Sepsis threatens to take dancer’s feet
When Barbara Dolanjski arrived in the emergency department at Hamilton General Hospital (HGH), she knew it was serious. She had had two previous encounters with sepsis, and could feel herself getting sicker by the minute.
“This was my third time with sepsis, so my mom and I knew,” recounts Barbara.
Within hours, she was in an induced coma. “She was probably the sickest patient I’ve seen in a decade,” recalls Dr. Cindy Hamielec, who has been working in critical care for over thirty years, and cared for Barbara in the Intensive Care Unit (ICU) at HGH.
Barbara’s sepsis had started as a Strep B infection. When it worsened, her body went into septic shock. Chemicals in her blood that were trying to fight the infection had triggered an inflammatory response, and her body was beginning to shut down.
“We couldn’t do what we do with one piece missing”
When Dr. Hamiliec first saw Barbara, she was going into kidney failure. She and her team started an intense treatment plan. Barbara was receiving three different blood pressure medications. Machines were helping her to breathe, and filtering her blood because her kidneys weren’t working properly.
“Everything in the ICU is a whole team approach,” says Dr. Hamielec. We couldn’t do what we do with one piece missing and everyone was devoted to helping Barbara recover.”
Saving a dancer’s feet
The team knew that Barbara was a ballet dancer. When tissue on the young woman’s feet began to turn purple and die, they feared she might lose them. Medication used to treat sepsis can constrict blood flow. If enough blood isn’t reaching the tips of the body, the tissue can die from lack of oxygen. That’s what was happening to Barbara.
“She was lucky she didn’t lose her toes or feet”
Still in an induced coma, she didn’t realize her care team was fighting to keep her feet. Had things gone differently, she may have woken up unable to point and flex in her ballet slippers.
“She was lucky she didn’t lose her toes or feet,” says Dr. Hamielec.
Turning a corner
As Dr. Hamiliec finished up her rotation in the ICU, Barbara started to turn a corner. The colour was returning to her feet and she was moved from the ICU to a step down unit so she could continue her recovery.

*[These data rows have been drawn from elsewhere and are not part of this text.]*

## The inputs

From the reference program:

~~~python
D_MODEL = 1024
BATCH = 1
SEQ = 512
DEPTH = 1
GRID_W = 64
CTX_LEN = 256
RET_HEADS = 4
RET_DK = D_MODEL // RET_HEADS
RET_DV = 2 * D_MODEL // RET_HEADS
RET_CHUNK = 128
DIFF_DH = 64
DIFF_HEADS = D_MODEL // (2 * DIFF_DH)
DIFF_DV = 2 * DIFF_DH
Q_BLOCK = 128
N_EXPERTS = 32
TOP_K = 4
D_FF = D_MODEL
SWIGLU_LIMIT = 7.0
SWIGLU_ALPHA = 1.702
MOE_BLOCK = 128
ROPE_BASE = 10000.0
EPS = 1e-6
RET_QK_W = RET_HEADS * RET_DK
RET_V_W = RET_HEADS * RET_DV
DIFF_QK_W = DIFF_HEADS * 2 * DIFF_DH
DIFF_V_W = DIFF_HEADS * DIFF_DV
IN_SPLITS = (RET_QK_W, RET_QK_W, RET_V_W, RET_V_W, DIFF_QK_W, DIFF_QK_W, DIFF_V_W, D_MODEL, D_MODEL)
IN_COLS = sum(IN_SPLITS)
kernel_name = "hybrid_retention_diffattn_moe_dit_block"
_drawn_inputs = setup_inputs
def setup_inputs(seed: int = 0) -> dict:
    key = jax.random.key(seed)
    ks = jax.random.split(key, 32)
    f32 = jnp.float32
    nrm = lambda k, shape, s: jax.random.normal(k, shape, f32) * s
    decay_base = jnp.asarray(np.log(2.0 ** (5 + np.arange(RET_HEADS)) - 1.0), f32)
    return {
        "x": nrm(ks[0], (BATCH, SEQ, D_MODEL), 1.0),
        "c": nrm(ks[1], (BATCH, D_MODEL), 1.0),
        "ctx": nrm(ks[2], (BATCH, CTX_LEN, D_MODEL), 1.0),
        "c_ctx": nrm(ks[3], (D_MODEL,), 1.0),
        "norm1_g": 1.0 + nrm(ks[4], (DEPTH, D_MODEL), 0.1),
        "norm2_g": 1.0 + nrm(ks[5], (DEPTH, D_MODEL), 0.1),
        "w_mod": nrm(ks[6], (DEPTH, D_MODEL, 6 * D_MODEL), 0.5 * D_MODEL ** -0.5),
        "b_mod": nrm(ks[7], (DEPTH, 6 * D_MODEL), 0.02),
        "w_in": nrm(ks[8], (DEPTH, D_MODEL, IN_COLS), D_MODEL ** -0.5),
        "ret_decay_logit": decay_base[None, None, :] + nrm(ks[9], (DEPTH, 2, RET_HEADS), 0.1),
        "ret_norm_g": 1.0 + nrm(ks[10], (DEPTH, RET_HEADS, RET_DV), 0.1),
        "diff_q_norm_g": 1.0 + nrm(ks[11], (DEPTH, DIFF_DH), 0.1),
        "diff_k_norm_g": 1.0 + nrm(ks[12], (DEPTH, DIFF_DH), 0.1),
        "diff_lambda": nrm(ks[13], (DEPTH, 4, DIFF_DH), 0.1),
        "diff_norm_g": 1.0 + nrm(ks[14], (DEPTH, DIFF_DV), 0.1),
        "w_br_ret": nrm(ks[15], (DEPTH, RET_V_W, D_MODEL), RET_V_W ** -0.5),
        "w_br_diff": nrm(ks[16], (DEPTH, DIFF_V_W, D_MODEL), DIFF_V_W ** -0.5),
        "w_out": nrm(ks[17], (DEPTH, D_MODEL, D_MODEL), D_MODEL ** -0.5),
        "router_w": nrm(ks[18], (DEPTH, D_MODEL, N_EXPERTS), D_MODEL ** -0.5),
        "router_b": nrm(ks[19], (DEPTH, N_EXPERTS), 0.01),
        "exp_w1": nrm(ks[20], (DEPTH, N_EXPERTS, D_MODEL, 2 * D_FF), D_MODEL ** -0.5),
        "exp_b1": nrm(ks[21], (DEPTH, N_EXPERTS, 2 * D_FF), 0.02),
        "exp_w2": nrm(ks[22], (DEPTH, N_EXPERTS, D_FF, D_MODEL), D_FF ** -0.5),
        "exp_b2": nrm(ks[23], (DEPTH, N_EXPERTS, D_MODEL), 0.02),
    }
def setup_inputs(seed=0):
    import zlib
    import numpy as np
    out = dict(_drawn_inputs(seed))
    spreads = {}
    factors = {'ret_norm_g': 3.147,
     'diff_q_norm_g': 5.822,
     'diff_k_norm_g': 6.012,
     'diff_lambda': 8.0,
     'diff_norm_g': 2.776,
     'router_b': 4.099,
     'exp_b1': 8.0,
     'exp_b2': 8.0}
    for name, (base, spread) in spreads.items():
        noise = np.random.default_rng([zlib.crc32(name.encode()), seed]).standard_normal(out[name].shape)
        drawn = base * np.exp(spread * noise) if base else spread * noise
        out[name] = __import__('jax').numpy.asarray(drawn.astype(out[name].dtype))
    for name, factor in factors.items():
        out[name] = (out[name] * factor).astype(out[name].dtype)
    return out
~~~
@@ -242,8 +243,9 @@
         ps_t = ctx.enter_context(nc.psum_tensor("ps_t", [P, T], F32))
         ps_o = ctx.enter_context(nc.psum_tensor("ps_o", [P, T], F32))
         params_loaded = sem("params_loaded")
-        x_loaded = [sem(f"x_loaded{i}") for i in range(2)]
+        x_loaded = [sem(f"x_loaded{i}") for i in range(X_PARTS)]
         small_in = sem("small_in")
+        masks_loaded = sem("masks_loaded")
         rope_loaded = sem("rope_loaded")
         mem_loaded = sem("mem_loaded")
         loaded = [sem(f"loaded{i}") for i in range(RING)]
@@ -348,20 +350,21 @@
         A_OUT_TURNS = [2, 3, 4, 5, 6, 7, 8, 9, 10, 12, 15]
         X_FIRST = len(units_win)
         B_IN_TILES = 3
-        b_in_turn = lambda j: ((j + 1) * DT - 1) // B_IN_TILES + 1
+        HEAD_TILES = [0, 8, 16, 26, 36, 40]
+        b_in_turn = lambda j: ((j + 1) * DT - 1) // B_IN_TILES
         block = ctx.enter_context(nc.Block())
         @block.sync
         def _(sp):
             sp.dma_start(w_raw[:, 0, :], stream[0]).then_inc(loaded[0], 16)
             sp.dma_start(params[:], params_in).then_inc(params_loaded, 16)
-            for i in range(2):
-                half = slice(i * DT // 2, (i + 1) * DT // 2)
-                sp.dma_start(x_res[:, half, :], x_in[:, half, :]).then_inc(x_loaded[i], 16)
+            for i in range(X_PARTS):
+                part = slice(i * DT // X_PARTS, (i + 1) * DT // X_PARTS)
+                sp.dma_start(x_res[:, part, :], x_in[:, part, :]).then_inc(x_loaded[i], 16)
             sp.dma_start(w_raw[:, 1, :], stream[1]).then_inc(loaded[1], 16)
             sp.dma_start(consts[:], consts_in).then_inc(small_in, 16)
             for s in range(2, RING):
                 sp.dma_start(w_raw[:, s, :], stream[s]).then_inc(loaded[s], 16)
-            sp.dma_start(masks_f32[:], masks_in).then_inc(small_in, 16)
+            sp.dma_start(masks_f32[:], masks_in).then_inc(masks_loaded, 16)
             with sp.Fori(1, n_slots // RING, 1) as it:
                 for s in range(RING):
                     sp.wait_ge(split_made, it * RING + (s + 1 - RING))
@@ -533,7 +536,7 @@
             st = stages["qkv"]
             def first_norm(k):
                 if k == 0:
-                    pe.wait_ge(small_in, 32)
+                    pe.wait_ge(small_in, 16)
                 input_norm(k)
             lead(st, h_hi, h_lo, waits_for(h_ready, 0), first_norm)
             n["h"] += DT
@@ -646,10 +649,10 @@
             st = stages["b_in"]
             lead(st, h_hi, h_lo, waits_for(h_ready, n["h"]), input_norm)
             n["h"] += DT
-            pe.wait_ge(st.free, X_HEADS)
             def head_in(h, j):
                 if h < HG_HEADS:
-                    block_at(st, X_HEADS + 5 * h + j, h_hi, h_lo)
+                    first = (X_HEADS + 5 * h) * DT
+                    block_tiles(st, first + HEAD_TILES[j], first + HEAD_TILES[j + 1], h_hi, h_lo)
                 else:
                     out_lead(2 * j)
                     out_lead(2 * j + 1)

Still very weak, Barbara was discharged from the hospital with a walker because she couldn’t fully support her weight yet. She also required kidney dialysis for several months. Despite her ongoing health challenges, she was eager to return to work as a teacher and to resume dancing. It wasn’t long before she was back doing both.
Grateful to be alive
Barbara knows that if things had gone just a little bit differently, she might not be here today. If she didn’t know the symptoms of sepsis, she may not have gotten to the hospital in time. If she wasn’t young and relatively healthy, her body may not have been able to withstand the intense treatment and recovery. If she didn’t have a devoted team of experts caring for her, she may have lost her feet.
Her story has a happy ending, but that’s not the case for everyone with sepsis. As many as one in three people who get sepsis die from it. She and Dr. Hamielec hope that by sharing her story, more people are prepared to spot the signs of sepsis when it strikes.
More about sepsis
Sepsis is a widely unknown but life-threatening response to an infection anywhere in the body. As many as one in three people with sepsis die. Because signs and symptoms can vary and often mimic those of other illnesses, sepsis is hard to recognize, but it can be treated if caught early. To improve the chance of recovery, it’s important for individuals and healthcare providers to “suspect sepsis” if related symptoms appear.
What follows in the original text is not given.